Using the entries that follow, count the lines containing the word "first" and give that number by itself.

####

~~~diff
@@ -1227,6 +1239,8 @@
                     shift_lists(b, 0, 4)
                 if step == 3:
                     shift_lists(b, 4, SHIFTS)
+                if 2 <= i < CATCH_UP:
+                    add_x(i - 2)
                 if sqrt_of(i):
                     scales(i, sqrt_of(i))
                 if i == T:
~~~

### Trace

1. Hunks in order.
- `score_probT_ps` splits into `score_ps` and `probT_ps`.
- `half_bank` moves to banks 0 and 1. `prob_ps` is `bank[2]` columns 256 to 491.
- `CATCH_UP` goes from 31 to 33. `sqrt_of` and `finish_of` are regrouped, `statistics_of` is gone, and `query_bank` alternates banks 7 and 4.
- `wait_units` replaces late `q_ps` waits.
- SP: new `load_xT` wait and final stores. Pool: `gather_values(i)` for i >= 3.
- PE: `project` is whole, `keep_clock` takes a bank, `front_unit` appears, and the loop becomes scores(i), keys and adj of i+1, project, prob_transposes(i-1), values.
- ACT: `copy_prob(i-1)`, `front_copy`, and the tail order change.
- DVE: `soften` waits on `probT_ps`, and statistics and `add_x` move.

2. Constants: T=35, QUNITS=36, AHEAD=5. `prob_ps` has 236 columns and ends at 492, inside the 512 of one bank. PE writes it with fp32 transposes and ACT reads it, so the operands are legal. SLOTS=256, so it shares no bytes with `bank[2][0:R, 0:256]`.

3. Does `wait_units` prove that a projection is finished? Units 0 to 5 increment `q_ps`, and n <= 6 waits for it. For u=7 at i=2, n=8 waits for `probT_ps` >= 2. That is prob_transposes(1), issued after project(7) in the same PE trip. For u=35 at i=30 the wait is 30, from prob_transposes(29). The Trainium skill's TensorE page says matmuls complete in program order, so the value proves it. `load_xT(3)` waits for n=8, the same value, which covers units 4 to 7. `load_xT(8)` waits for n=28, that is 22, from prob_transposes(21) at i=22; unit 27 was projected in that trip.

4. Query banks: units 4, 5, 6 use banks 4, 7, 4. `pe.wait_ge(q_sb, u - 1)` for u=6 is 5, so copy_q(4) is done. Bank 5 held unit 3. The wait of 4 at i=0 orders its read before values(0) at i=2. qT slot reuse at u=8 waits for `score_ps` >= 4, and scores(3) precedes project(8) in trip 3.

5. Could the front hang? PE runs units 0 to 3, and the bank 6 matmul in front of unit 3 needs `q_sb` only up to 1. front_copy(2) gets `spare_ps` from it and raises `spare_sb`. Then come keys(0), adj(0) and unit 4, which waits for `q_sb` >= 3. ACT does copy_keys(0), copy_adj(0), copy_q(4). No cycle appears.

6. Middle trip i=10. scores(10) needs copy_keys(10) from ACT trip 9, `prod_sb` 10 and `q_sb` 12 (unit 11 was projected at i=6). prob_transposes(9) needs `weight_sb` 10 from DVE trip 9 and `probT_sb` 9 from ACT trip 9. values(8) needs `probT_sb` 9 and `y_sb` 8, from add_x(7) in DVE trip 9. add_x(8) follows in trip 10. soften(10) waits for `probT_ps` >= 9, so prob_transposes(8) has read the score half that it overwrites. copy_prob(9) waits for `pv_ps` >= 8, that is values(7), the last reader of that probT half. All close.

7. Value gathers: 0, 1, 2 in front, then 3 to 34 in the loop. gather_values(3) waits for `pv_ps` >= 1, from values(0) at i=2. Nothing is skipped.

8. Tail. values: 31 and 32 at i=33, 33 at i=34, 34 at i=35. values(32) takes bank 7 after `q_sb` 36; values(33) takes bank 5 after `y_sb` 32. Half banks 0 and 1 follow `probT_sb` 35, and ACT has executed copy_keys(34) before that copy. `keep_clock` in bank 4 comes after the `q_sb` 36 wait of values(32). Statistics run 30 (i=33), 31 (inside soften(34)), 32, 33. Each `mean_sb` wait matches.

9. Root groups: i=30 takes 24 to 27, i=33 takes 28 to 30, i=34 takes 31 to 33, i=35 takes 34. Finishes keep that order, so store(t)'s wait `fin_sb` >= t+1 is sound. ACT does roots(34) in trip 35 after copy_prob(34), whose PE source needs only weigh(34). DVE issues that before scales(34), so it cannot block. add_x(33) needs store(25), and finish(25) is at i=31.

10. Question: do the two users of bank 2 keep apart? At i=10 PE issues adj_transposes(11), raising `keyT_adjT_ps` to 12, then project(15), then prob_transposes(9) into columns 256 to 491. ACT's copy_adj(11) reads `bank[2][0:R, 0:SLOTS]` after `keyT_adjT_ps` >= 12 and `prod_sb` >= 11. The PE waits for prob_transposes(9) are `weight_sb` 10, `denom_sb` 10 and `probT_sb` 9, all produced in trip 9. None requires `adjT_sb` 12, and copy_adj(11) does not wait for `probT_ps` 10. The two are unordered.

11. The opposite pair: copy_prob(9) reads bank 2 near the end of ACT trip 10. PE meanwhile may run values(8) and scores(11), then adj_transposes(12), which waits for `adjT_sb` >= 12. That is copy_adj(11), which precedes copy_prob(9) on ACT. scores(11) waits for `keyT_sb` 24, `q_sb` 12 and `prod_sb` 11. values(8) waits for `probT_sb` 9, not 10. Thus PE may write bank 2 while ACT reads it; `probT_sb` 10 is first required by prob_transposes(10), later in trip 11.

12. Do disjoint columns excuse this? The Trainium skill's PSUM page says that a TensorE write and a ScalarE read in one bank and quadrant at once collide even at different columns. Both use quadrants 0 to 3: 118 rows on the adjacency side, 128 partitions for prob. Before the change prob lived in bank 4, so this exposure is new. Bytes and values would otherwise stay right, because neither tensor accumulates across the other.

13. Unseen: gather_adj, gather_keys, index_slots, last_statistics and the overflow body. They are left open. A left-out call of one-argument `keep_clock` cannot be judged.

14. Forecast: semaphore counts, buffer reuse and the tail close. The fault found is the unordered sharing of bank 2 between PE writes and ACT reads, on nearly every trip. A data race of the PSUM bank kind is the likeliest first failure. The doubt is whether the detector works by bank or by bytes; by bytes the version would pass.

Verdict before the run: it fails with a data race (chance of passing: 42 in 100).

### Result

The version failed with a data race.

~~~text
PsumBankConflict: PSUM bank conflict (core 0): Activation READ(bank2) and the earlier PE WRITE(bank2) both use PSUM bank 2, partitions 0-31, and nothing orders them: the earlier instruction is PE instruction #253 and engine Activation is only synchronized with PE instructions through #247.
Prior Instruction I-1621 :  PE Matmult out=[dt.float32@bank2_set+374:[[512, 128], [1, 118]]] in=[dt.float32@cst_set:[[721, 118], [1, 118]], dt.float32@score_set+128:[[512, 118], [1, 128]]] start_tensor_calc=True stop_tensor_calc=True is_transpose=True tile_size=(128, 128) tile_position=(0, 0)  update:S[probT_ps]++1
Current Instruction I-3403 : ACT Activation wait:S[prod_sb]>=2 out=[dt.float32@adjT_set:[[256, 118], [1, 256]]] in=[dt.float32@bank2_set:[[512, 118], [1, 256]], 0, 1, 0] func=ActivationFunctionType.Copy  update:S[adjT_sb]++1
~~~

####

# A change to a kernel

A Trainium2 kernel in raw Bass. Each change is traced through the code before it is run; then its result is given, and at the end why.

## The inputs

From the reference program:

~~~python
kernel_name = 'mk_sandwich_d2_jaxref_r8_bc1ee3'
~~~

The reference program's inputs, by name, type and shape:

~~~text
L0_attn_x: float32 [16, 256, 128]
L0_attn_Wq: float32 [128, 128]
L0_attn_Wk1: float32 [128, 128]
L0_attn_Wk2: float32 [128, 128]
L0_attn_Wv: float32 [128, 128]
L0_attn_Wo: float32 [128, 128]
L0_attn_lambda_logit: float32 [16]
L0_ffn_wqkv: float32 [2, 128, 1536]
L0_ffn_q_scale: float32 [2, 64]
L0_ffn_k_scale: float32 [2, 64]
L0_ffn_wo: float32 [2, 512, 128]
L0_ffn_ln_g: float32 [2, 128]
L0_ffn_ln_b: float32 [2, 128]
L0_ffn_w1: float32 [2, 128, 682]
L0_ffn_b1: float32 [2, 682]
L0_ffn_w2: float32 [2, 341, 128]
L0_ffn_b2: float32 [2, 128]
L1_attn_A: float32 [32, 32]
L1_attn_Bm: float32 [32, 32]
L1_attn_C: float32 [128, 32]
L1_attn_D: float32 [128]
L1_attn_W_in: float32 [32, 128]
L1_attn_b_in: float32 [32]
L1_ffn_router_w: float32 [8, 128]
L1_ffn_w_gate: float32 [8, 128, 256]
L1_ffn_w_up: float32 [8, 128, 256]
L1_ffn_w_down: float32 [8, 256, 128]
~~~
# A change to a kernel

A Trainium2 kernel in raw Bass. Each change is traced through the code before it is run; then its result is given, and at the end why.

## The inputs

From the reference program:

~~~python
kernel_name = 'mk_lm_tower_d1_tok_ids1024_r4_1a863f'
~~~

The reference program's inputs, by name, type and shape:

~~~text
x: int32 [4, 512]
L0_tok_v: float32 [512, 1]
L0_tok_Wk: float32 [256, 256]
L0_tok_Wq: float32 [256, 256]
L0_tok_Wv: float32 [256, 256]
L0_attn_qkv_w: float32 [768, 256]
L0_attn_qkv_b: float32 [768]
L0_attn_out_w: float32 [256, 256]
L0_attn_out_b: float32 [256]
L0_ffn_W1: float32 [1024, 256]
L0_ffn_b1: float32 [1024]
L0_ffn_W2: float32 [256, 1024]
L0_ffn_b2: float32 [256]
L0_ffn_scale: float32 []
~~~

####

■ Exercise response ■
2